En diálogo con Todas las Voces, Horvat dijo que la muestra incluye además plantas suculentas.
“Suele confundirse cualquier planta carnosa con un cactus y aquí se pueden ver las diferencias”, señaló
Y explicó que se trata de una especie nativa de América, se encuentra desde Canadá hasta la Patagonia. Hay algunas variedades en África, pero se cree que fueron llevadas por los colonizadores.
“Hay cactus en zonas desérticas, hay también en Ecuador y Perú, siendo la zona más densamente poblada la de México, Argentina y Bolivia.
En esta exposición tengo especies de diferentes lugares de América y trajimos las de la familia que posee unas cincuenta variedades en Argentina”, señaló Horvat, quien reconoció que le demandó entre cuatro y cinco años reunir la colección.
“Exponemos todos los años en la Expo Cactus que se hace a fines de octubre en Catamarca, donde ganamos algunos premios.
Consultado sobre su reciente llegada a Puan, Diego contó que llegó en enero y en abril comenzaron con el vivero.
“El cambio fue muy positivo, la gente es muy acogedora, muy buenas amistades, estamos muy contentos.
En el vivero tenemos variedades de cactus, aromáticas, arbustos, plantas de temporada. Al lugar se puede llegar, saliendo desde Puan por el camino hacia el Millennium, se dobla a la izquierda en la tercera bocacalle y se recorren 700 metros. Es fácil acceder porque está señalizado con cartelería”, resumió.

Un tequila para brindar

Al final se sirvió jugo de naranja con tequila, debido a que dicha bebida está realizada con la fermentación y destilado del jugo extraído del agave azul. Esta planta, pertenece a la familia de las amarilidáceas; es de hojas largas, fibrosas de forma lanceolada, de color verde azulado, cuya parte aprovechable para la elaboración del tequila es la piña o cabeza. Al igual que el cactus son resistentes al clima árido.

Leyenda del cardón

Compartimos con ustedes una leyenda leída por Silvia Iturrios, acerca del origen de los cactus.
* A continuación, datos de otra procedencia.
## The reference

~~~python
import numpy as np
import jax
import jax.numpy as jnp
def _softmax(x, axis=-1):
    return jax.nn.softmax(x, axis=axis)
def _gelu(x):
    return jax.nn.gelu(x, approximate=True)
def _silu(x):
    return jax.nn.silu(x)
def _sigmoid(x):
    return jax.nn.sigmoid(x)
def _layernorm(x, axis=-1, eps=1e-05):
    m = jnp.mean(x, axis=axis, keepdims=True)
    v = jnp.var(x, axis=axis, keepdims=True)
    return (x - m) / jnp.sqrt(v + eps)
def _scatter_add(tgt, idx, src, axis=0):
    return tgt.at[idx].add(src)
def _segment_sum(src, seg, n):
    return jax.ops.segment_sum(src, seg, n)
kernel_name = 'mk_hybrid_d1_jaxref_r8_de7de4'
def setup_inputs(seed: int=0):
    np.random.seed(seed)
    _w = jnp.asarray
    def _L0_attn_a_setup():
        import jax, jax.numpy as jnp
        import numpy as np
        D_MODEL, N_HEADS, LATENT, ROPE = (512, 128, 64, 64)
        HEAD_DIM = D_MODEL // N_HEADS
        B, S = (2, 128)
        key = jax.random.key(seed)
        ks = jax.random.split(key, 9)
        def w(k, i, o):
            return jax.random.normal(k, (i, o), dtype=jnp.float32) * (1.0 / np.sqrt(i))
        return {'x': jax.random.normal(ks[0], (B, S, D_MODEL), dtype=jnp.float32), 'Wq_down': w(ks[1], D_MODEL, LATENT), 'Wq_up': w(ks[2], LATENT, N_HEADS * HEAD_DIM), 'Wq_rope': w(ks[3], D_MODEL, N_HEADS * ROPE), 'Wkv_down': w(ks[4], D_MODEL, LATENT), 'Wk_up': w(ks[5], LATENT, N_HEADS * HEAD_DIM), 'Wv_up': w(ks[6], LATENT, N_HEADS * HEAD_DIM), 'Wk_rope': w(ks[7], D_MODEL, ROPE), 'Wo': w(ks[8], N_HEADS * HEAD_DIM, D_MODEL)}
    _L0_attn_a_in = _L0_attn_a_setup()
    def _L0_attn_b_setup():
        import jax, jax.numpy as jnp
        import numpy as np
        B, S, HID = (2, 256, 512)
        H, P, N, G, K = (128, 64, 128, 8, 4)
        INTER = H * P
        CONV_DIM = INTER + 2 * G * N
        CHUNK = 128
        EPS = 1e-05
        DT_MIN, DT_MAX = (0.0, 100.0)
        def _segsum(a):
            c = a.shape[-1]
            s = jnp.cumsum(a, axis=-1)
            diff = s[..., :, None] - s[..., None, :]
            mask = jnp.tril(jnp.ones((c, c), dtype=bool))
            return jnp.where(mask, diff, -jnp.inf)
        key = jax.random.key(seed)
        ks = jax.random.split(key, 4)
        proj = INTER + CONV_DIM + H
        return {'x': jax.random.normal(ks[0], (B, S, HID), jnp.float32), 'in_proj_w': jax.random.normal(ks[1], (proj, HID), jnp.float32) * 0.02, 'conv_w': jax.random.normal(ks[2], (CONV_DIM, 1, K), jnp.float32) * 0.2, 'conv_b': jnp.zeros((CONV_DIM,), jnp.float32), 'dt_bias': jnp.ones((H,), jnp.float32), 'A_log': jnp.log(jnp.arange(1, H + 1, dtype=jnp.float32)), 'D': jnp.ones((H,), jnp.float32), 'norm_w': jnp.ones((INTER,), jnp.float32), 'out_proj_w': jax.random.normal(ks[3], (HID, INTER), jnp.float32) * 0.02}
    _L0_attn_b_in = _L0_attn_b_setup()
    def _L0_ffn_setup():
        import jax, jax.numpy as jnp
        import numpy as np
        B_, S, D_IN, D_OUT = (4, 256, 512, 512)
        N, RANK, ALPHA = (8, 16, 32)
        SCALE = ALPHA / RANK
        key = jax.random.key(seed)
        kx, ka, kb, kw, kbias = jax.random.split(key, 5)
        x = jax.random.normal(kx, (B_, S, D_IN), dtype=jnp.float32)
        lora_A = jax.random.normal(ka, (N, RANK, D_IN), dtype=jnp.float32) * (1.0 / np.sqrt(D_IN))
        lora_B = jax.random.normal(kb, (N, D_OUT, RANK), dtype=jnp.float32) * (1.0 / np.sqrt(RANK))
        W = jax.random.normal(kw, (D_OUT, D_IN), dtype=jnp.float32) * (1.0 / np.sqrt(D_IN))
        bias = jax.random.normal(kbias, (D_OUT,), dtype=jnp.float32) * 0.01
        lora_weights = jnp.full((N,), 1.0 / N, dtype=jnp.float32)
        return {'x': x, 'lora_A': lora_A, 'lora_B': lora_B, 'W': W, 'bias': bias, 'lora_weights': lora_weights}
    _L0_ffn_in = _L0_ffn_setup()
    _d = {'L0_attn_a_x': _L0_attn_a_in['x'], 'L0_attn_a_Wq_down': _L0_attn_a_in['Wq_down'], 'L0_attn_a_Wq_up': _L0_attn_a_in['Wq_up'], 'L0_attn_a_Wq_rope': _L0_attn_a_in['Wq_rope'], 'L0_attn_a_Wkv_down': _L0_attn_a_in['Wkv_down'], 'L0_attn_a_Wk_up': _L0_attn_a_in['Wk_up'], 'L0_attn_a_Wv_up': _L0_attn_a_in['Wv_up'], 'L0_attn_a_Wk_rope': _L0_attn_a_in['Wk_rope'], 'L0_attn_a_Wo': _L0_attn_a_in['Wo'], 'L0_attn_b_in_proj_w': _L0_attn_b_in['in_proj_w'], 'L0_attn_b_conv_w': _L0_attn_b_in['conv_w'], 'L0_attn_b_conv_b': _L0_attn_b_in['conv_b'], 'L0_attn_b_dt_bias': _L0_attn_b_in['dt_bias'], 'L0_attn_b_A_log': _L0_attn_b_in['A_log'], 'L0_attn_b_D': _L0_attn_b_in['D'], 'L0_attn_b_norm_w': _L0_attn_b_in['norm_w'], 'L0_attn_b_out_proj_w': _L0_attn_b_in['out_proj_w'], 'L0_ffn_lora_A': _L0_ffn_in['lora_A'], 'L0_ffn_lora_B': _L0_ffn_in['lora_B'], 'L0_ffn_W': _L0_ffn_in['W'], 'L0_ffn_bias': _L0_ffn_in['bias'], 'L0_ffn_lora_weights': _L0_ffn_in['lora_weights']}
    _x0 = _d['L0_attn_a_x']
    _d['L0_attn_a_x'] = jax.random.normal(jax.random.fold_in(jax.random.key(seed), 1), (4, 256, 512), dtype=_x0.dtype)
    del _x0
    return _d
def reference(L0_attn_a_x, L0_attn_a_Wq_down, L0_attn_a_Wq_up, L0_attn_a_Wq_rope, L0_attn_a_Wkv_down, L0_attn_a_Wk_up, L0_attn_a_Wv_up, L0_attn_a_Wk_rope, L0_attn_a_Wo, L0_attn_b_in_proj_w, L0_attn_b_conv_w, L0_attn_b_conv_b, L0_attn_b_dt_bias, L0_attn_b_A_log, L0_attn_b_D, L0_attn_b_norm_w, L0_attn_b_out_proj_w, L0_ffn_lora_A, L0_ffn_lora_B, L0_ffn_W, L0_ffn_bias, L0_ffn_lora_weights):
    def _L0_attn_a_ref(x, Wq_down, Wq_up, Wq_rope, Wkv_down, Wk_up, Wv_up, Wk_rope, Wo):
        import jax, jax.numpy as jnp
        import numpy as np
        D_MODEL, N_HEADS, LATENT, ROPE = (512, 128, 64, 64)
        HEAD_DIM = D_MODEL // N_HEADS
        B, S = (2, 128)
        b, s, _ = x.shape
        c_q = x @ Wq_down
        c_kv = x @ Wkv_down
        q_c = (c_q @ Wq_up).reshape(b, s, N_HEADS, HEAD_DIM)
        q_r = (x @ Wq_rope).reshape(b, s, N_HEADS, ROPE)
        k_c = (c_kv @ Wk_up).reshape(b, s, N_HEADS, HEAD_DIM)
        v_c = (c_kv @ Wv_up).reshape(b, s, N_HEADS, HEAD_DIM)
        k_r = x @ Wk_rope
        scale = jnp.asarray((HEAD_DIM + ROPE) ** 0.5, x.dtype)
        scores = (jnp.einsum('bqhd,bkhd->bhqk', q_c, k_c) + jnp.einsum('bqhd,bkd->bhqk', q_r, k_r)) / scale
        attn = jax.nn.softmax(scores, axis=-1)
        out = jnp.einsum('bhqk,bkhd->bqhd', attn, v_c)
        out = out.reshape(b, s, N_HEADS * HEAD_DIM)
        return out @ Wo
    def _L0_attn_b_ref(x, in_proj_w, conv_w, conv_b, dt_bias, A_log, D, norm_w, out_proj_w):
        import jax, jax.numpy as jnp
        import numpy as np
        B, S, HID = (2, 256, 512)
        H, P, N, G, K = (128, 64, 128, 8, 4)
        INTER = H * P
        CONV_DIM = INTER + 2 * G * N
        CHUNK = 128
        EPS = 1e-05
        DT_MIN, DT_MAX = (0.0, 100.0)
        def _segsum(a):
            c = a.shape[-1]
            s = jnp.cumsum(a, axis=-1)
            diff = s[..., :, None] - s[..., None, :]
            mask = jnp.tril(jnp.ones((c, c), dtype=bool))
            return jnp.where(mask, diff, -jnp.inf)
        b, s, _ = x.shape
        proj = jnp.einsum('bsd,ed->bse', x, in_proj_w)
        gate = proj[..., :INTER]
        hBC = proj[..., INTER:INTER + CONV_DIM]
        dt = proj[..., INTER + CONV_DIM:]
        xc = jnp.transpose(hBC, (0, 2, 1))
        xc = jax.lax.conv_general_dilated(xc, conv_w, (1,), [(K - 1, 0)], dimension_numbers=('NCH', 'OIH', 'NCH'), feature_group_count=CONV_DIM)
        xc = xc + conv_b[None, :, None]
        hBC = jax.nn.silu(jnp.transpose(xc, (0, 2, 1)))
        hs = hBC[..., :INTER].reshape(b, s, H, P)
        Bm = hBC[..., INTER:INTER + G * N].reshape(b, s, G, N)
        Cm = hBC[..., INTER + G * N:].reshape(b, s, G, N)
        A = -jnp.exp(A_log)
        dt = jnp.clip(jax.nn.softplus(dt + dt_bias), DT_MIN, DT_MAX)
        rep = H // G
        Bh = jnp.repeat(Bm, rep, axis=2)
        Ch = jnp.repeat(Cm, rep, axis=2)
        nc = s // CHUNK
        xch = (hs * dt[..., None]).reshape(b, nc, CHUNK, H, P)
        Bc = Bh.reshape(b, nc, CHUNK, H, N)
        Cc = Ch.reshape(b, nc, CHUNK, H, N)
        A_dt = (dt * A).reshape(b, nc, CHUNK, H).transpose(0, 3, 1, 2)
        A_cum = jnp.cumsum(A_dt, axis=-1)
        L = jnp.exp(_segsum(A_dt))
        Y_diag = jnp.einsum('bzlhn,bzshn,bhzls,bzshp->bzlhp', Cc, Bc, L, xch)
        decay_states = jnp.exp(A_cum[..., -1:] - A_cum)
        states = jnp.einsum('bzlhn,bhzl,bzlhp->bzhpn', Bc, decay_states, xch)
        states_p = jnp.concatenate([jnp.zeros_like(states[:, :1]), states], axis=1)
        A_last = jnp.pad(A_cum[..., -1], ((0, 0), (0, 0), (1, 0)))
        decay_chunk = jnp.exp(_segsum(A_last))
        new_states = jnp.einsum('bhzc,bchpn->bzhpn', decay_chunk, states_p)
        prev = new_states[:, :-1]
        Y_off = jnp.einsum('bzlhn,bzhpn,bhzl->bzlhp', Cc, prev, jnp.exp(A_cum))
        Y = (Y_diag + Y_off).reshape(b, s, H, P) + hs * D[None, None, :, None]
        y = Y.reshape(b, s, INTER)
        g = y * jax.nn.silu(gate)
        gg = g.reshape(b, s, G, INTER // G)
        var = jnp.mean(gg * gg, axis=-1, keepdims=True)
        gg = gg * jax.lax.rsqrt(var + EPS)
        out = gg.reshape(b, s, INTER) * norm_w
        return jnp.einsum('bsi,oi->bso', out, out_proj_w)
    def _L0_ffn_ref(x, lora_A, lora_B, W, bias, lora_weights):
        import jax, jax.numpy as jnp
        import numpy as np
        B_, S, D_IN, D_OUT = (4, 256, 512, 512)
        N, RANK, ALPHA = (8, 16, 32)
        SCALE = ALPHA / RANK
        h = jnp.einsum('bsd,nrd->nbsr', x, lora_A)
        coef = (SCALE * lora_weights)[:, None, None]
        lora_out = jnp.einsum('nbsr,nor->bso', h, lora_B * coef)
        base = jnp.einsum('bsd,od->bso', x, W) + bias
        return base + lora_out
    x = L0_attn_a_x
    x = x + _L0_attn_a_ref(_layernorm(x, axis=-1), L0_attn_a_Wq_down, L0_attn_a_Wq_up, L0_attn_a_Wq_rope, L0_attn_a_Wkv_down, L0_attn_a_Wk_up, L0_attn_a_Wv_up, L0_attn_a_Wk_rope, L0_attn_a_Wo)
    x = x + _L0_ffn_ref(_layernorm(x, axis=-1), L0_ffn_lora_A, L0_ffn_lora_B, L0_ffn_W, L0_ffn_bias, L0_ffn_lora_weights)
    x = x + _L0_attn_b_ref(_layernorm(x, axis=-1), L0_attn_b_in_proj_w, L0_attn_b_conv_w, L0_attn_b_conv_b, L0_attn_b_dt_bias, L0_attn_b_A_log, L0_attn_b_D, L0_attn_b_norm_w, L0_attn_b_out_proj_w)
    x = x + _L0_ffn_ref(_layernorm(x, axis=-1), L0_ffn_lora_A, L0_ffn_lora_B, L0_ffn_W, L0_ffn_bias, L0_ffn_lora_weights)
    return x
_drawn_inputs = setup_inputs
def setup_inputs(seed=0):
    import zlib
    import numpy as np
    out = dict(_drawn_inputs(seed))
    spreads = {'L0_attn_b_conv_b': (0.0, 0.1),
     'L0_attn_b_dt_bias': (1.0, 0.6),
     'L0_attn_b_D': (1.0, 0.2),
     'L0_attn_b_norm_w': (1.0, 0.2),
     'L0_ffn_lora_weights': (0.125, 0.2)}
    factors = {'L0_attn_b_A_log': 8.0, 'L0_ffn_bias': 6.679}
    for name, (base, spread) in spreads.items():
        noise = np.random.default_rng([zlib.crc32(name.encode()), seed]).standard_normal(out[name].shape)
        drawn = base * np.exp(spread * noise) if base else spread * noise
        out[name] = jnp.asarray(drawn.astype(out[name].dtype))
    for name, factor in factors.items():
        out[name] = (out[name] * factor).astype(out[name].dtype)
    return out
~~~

Cuenta la leyenda que los cardones que hay en los valles, son indios que, convertidos en plantas, aún vigilan los cerros.
Ellos velan por la felicidad de sus habitantes que, de esta manera, nunca más serán perturbados por extraños en conquista de tierras.
Se dice que en épocas de la conquista, el Inca, al ver que los españoles estaban dominando a su pueblo, envió emisarios a los cuatro puntos del imperio, para dar un golpe mortal al invasor.
Para ello, los guerreros se apostaron en lugares claves por donde pasarían los conquistadores, esperando la orden de atacarlos por sorpresa. Pero esta orden nunca llegó, pues los chasquis enviados, fueron capturados en el camino y el Inca, torturado y muerto.
Los valientes indios esperaron y esperaron, vieron ansiosos pasar las tropas europeas sin recibir la orden de atacar.
El tiempo pasó y desolados, quedaron en sus puestos.
La Pachamama, piadosa, los fue adormeciendo y haciéndolos parte de ella… así comenzaron a unirse sus pies a la greda y la Madre Tierra los cubrió de espinas, para evitar que los dañaran en sus sueños.
Se dice que aún hoy, estos estoicos vigías, esperan la orden para atacar.